Le braccia e le mani del Cristo, emergendo dalla ferita tutta carnale del Riboldi, lo sorreggono, lo sostengono in quel grido finale, ultimo. Una lacerazione del corpo, dell’essere fisico e biologico, nella cui bassezza e miseria Cristo accetta di incarnarsi, ripercorrendo anche la propria Via Crucis, il proprio calvario. E’ un dolore fattosi coscienza, e cioè peccato, quello del Riboldi, dentro cui il suo “Gesuìno” spalanca le braccia. Ribaltandosi la domanda di Nietzsche sulla utilità di un Dio che è solo bene, non viene che da chiedersi (o esclamare): non è forse più vero un Dio che, essendo amore e perdono, accade nel male umano? Una sorta di luce, l’indomani mattina, avvolgeva il corpo del Riboldi. Mentre il cielo della storia era stato riempito. E non si poteva più ritenere notte.

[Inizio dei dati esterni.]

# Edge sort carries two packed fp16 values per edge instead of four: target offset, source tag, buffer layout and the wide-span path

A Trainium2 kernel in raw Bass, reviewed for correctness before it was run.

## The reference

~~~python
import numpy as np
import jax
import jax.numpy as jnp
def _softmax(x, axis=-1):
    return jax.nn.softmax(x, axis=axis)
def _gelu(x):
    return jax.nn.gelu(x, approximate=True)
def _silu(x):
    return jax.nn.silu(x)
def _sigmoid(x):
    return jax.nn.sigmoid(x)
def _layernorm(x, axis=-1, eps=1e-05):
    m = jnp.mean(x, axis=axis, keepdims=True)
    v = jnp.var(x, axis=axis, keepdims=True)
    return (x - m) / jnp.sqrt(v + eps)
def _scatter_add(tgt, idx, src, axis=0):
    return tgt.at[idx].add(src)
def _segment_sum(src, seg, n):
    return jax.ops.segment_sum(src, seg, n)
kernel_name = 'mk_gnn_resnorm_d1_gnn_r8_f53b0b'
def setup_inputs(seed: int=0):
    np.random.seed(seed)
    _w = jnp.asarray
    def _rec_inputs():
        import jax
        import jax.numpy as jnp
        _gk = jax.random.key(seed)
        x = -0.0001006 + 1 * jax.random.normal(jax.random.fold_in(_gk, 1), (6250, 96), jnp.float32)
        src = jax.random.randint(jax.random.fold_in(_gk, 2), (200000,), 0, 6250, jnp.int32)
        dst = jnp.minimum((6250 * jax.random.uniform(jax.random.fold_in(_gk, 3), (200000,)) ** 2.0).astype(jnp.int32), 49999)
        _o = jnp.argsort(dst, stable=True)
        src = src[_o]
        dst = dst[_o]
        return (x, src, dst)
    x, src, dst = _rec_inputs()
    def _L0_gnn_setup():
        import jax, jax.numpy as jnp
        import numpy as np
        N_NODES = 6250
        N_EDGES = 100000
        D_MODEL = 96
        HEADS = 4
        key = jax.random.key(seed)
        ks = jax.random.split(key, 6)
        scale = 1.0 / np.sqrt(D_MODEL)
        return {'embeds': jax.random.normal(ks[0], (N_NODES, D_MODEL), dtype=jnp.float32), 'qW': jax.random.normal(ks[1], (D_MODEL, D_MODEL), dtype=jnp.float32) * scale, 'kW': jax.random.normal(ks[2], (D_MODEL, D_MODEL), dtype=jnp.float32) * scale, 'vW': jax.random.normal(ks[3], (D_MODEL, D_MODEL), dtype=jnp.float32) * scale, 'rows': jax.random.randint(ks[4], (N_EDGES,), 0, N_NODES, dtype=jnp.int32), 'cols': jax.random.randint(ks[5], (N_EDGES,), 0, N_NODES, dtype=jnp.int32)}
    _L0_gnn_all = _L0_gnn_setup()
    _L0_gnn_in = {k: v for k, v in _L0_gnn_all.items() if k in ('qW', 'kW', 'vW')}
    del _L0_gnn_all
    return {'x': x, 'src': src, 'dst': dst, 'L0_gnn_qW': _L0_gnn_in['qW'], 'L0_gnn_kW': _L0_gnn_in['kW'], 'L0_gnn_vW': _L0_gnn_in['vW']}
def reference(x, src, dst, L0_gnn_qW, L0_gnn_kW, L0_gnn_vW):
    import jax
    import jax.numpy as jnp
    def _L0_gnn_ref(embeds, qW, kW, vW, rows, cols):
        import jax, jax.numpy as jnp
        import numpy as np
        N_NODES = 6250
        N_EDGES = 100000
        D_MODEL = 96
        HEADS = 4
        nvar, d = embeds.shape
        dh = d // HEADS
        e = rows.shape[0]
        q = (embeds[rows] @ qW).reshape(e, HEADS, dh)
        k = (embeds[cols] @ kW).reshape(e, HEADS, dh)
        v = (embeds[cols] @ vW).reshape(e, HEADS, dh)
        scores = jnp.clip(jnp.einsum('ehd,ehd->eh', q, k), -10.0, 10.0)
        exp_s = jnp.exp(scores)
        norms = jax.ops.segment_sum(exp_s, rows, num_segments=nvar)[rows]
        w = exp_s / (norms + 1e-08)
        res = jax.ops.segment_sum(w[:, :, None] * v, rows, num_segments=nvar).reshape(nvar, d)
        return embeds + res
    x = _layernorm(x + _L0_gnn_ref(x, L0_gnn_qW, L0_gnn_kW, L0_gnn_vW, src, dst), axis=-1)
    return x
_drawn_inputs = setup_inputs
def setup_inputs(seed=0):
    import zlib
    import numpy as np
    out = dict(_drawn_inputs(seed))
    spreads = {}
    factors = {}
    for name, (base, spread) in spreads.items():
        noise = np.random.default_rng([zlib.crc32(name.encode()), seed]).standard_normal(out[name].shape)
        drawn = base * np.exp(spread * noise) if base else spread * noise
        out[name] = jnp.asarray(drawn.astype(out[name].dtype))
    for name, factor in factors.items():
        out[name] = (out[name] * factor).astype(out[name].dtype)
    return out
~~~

Quanti, l’indomani, s’affrettarono per primi ai treni, lo videro. Coperta d’un lenzuolo bianco, la barella, su cui era stato deposto, attraversò, infatti, l’intera stazione. Alcuni chiesero e seppero. Altri andaron oltre. Tutti, però, al passaggio, scorsero una sorta di luce che, lentissimamente, andava formandosi sopra il cadavere e pareva vincere il grigior delle volte e il buio di ciò che, di là da esse, risultava improprio definir alba, benchè neppur possibile fosse ritener notte.